In this study, we show that the combination of vitamin D deficiency/insufficiency and increased PTH is an independent predictor of deterioration in insulin sensitivity, β-cell function, and glycemia in a cohort of women in the 1st year postpartum. Notably, vitamin D deficiency/insufficiency with higher PTH conferred an excess risk for future dysglycemia, decreased insulin sensitivity, and poorer β-cell function that exceeded the sum of the individual risks associated with these conditions. While both vitamin D and PTH alone were independently associated with some of the outcomes, only the coupling of vitamin D deficiency/insufficiency with higher PTH was consistently associated with declining insulin sensitivity and β-cell function and rising glycemia over time.

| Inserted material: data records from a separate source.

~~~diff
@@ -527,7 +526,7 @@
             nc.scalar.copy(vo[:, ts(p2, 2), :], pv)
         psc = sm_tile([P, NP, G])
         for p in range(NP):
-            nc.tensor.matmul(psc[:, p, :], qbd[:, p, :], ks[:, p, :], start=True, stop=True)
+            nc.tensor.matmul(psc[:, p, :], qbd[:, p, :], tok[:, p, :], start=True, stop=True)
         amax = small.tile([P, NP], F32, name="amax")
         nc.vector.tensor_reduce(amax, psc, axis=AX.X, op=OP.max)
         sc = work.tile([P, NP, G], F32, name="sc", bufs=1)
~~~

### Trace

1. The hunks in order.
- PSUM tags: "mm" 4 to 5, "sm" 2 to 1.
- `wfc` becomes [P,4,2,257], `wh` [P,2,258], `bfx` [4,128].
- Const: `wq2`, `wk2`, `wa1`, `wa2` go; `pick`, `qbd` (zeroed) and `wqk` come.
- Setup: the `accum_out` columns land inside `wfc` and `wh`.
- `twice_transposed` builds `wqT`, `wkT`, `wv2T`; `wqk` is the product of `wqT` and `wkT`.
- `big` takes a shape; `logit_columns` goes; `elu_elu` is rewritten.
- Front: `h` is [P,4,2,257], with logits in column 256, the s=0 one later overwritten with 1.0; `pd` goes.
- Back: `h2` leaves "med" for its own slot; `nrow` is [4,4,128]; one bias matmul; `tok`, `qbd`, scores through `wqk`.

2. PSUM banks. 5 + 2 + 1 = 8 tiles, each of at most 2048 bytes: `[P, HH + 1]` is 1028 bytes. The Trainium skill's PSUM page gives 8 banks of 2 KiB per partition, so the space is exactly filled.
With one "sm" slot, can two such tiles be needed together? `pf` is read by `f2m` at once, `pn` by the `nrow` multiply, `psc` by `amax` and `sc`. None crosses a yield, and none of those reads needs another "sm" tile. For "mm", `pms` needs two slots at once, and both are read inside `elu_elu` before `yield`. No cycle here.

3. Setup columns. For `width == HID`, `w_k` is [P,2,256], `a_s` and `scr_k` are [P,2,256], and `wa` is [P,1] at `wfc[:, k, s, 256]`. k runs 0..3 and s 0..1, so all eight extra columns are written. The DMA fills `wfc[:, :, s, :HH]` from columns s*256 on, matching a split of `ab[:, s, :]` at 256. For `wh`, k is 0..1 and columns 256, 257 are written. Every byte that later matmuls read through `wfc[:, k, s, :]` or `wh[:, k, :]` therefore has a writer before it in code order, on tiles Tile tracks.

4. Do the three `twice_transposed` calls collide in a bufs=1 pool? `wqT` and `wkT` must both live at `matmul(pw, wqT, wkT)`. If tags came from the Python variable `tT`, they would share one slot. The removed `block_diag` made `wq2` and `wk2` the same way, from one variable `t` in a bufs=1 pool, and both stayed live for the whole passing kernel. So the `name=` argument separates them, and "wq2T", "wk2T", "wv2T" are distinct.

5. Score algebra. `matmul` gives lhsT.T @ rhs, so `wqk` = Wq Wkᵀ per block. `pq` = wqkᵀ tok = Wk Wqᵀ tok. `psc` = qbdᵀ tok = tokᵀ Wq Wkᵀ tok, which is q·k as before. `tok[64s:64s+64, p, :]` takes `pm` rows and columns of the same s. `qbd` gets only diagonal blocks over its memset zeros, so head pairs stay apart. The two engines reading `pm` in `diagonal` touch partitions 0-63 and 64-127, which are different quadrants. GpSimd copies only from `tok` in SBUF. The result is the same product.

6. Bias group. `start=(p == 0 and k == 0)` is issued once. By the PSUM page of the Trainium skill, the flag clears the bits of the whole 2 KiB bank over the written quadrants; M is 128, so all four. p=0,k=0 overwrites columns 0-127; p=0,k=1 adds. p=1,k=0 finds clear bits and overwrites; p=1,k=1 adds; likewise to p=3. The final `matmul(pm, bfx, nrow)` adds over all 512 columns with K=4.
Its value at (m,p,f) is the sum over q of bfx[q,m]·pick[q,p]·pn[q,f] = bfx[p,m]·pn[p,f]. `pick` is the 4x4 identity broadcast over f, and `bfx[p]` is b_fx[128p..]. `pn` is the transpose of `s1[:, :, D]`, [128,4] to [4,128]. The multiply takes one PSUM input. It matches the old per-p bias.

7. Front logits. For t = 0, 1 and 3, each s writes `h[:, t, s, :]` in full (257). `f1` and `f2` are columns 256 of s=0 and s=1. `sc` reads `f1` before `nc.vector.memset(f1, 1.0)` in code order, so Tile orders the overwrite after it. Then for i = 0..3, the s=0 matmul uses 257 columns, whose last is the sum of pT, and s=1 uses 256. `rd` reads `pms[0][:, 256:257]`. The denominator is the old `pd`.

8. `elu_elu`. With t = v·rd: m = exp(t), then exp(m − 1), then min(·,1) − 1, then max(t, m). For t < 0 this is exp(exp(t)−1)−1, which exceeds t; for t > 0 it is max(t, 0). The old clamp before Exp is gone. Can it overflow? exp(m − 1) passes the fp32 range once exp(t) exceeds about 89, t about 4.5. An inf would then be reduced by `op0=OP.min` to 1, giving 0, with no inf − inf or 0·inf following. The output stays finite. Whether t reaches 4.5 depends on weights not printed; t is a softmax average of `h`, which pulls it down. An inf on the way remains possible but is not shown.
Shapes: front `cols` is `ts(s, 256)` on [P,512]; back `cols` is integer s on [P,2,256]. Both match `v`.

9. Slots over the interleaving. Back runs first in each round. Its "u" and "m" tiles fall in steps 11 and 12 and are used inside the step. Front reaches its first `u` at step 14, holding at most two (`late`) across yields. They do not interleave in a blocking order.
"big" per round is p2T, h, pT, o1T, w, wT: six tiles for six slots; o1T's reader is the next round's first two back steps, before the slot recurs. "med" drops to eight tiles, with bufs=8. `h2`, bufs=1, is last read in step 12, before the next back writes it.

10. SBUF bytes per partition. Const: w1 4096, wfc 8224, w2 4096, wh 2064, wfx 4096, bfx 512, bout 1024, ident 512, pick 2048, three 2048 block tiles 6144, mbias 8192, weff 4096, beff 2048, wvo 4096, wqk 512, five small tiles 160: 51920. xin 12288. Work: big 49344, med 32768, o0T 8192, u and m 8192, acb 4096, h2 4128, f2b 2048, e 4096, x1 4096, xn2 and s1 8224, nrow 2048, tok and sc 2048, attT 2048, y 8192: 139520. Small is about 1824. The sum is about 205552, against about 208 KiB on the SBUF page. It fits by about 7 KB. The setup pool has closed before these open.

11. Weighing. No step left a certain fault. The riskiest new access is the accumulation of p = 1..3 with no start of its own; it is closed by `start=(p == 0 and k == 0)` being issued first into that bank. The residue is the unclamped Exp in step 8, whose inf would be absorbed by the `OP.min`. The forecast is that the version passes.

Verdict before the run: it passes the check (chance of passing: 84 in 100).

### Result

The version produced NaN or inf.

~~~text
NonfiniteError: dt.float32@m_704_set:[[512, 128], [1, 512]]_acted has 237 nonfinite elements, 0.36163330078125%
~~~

Previous studies have suggested an association of integrated assessment of vitamin D/PTH with glucose metabolism (41,42). Specifically, in a cross-sectional analysis evaluating 15 obese girls and 15 matched control subjects, Stanley et al. (41) demonstrated that the ratio of PTH to vitamin D was associated with insulin sensitivity and hsCRP. These results were confirmed by another study of 133 obese adolescents that showed an association of the PTH–to–vitamin D ratio with presence of metabolic syndrome (42). Our study further extends this concept by demonstrating an interaction between vitamin D deficiency/insufficiency and PTH on longitudinal changes in glucose metabolism in a prospective cohort. This novel analysis has two key implications. First, it supports an effect of vitamin D status on glucose homeostasis by demonstrating an independent association of the PTH–vitamin D axis with the development of hyperglycemia through the worsening of insulin sensitivity and β-cell function. Second and most importantly, these data highlight the need for assessment of the entire PTH–vitamin D axis when studying the effect of vitamin D on glucose metabolism. Specifically, by showing that vitamin D deficiency/insufficiency has a differential association with glucose metabolism and its underlying physiology depending on the concurrent level of PTH, our study suggests a new perspective for future clinical trials of vitamin D supplementation.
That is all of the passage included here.